I have a Ship class, into which components can be added which change the performance of the ship.

The question is regarding modelling this. My first approach essentially was an EAV approach (a pseudocode example, roughly on Django Models, below).

class Item(model):
    name = CharField
    desc = TextField

class Attribute(model):
    name = CharField
    desc = TextField

class AttributeValue(model):
    item = FKey(Item, related_name='attributes')
    attribute = FKey(Attribute)
    value = DecimalField(max_digits=100, decimal_places=2)

class Ship(model):
    current_hp = Integer
    vessel_class = FKey to a table containing the base attributes of a given class (hp, manoeuvre etc.)

    @property
    def max_hp(self):
        base_hp = ship.vessel_class.hp
        base_hp += reduce(lambda x, y: x+y, [item.attributes.get(attribute__name='modifies_hp').value for item in s.components.filter(attributes__attribute__name='modifies_hp')])

This requires a multitude of joins to get to the total hp of a given object.

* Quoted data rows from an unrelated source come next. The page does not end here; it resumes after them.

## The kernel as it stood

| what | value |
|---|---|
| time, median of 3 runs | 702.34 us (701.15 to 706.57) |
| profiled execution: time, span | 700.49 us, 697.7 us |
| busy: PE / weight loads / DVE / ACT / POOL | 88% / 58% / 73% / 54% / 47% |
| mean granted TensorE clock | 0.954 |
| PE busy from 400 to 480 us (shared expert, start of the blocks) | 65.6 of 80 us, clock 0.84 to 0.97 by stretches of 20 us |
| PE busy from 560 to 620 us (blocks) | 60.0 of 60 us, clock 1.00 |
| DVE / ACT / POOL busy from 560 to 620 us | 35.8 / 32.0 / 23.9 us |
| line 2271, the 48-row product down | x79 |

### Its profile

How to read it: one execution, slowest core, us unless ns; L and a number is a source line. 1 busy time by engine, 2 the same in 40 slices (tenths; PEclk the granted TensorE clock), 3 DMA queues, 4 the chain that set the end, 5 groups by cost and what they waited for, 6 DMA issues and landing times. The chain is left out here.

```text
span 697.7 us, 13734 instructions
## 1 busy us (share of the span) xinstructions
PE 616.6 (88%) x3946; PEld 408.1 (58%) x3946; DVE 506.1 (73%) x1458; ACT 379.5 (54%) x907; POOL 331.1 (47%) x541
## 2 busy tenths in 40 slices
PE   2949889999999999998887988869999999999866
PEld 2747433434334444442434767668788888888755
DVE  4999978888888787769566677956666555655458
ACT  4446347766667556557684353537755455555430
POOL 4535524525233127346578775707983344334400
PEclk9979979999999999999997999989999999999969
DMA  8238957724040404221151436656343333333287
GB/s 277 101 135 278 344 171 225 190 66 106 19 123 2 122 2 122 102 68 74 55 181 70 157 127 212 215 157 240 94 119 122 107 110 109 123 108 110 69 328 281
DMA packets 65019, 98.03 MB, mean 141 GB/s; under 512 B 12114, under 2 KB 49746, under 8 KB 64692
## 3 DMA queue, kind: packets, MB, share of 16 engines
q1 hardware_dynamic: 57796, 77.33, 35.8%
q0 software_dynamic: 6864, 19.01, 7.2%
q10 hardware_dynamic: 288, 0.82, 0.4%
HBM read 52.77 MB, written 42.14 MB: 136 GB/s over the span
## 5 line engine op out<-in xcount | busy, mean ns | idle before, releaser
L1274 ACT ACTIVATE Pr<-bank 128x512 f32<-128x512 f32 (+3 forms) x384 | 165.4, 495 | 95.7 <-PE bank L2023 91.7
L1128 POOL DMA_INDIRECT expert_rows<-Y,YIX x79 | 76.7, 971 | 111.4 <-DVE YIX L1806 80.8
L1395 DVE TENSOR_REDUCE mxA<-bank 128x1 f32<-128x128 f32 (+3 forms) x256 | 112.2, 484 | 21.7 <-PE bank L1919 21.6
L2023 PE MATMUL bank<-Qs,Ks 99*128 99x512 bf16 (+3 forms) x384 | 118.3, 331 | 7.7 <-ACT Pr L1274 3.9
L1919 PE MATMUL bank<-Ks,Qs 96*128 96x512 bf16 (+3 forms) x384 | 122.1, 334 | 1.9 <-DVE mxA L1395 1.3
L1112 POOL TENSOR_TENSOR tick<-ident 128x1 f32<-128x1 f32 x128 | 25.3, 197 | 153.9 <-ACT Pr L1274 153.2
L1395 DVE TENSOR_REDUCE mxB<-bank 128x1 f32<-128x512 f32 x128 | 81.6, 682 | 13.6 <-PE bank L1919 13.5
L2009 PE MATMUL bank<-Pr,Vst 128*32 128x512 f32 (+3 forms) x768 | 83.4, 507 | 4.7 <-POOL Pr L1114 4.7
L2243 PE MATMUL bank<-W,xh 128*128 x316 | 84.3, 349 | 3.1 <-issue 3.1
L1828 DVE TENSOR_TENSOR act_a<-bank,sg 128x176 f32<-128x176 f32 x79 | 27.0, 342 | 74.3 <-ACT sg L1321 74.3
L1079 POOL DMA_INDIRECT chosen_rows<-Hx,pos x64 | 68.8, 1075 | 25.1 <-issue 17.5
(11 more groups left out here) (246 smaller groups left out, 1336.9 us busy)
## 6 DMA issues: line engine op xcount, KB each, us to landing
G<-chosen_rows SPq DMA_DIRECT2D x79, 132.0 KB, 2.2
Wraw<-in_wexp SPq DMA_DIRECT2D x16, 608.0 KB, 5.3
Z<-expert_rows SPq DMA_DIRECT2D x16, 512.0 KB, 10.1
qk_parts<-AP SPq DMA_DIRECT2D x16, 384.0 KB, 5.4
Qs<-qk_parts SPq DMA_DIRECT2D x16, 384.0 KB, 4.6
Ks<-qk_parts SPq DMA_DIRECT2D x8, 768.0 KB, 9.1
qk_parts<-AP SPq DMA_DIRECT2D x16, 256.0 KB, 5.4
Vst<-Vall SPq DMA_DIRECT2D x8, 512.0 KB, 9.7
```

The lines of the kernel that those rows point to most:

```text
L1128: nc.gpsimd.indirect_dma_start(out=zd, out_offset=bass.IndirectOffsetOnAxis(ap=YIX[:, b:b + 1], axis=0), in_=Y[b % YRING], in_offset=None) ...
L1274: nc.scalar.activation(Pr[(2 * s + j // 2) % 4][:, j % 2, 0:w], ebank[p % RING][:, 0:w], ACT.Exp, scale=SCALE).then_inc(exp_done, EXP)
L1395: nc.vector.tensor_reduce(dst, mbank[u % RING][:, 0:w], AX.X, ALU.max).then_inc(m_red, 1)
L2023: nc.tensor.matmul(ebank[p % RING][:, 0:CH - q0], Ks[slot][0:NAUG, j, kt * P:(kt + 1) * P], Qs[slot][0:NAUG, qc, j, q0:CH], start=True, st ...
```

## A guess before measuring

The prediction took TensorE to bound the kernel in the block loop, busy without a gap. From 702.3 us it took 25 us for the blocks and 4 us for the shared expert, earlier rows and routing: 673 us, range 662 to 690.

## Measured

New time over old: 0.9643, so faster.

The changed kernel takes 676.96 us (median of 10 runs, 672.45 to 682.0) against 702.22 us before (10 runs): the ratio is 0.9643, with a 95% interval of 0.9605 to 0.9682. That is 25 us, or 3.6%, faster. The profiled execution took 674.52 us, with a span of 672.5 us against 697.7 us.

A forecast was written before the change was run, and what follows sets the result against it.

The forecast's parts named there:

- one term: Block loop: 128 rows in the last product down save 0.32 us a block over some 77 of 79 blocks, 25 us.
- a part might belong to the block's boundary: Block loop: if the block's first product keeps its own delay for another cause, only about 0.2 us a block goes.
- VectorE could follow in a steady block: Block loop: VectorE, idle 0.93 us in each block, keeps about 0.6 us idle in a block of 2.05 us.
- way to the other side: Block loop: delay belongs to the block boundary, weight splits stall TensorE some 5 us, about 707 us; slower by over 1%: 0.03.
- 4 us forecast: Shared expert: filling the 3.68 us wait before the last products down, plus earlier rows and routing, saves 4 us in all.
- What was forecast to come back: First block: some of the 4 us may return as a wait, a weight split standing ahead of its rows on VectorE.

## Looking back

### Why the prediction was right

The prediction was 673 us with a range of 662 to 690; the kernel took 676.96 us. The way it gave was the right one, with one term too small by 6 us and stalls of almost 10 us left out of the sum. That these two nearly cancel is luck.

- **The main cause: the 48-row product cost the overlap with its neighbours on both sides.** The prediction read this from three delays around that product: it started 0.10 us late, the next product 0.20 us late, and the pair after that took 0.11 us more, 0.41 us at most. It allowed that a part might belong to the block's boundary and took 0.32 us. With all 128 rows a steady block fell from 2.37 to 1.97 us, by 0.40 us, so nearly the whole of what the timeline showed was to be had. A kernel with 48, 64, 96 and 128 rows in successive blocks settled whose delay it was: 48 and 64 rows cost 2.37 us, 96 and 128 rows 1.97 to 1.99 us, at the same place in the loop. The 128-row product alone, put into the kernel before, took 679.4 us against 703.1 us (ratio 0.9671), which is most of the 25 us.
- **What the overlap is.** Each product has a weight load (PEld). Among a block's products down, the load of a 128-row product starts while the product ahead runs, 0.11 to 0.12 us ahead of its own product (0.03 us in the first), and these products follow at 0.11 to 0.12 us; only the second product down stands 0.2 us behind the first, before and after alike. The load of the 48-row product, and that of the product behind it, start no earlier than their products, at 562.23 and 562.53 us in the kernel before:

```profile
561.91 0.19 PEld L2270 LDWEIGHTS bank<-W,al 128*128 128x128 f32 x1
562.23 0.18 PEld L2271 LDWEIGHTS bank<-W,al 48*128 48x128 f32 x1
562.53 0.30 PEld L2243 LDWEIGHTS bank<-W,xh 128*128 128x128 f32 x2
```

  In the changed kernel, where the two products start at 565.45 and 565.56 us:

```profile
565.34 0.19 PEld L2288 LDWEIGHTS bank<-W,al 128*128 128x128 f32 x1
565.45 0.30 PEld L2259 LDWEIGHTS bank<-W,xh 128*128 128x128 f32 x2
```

An alternative (using postgres' JSONB)

class Item(model):
    name = CharField
    desc = TextField
    attributes = JSONField

class Ship(model):
    @property
    def max_hp(self):
        return self.vessel_class.base_hp + reduce(lambda x, y: x+y, [item.attributes['hp_modifier'] for item in self.components.filter(attributes__has_key='hp_modifier')])

This feels tidier as it keeps the attributes of each Item tied to the Item, and additionally doesn't require further database lookups (as the returned Item object has the data already loaded, rather than requiring a further database lookup for the value of the attribute).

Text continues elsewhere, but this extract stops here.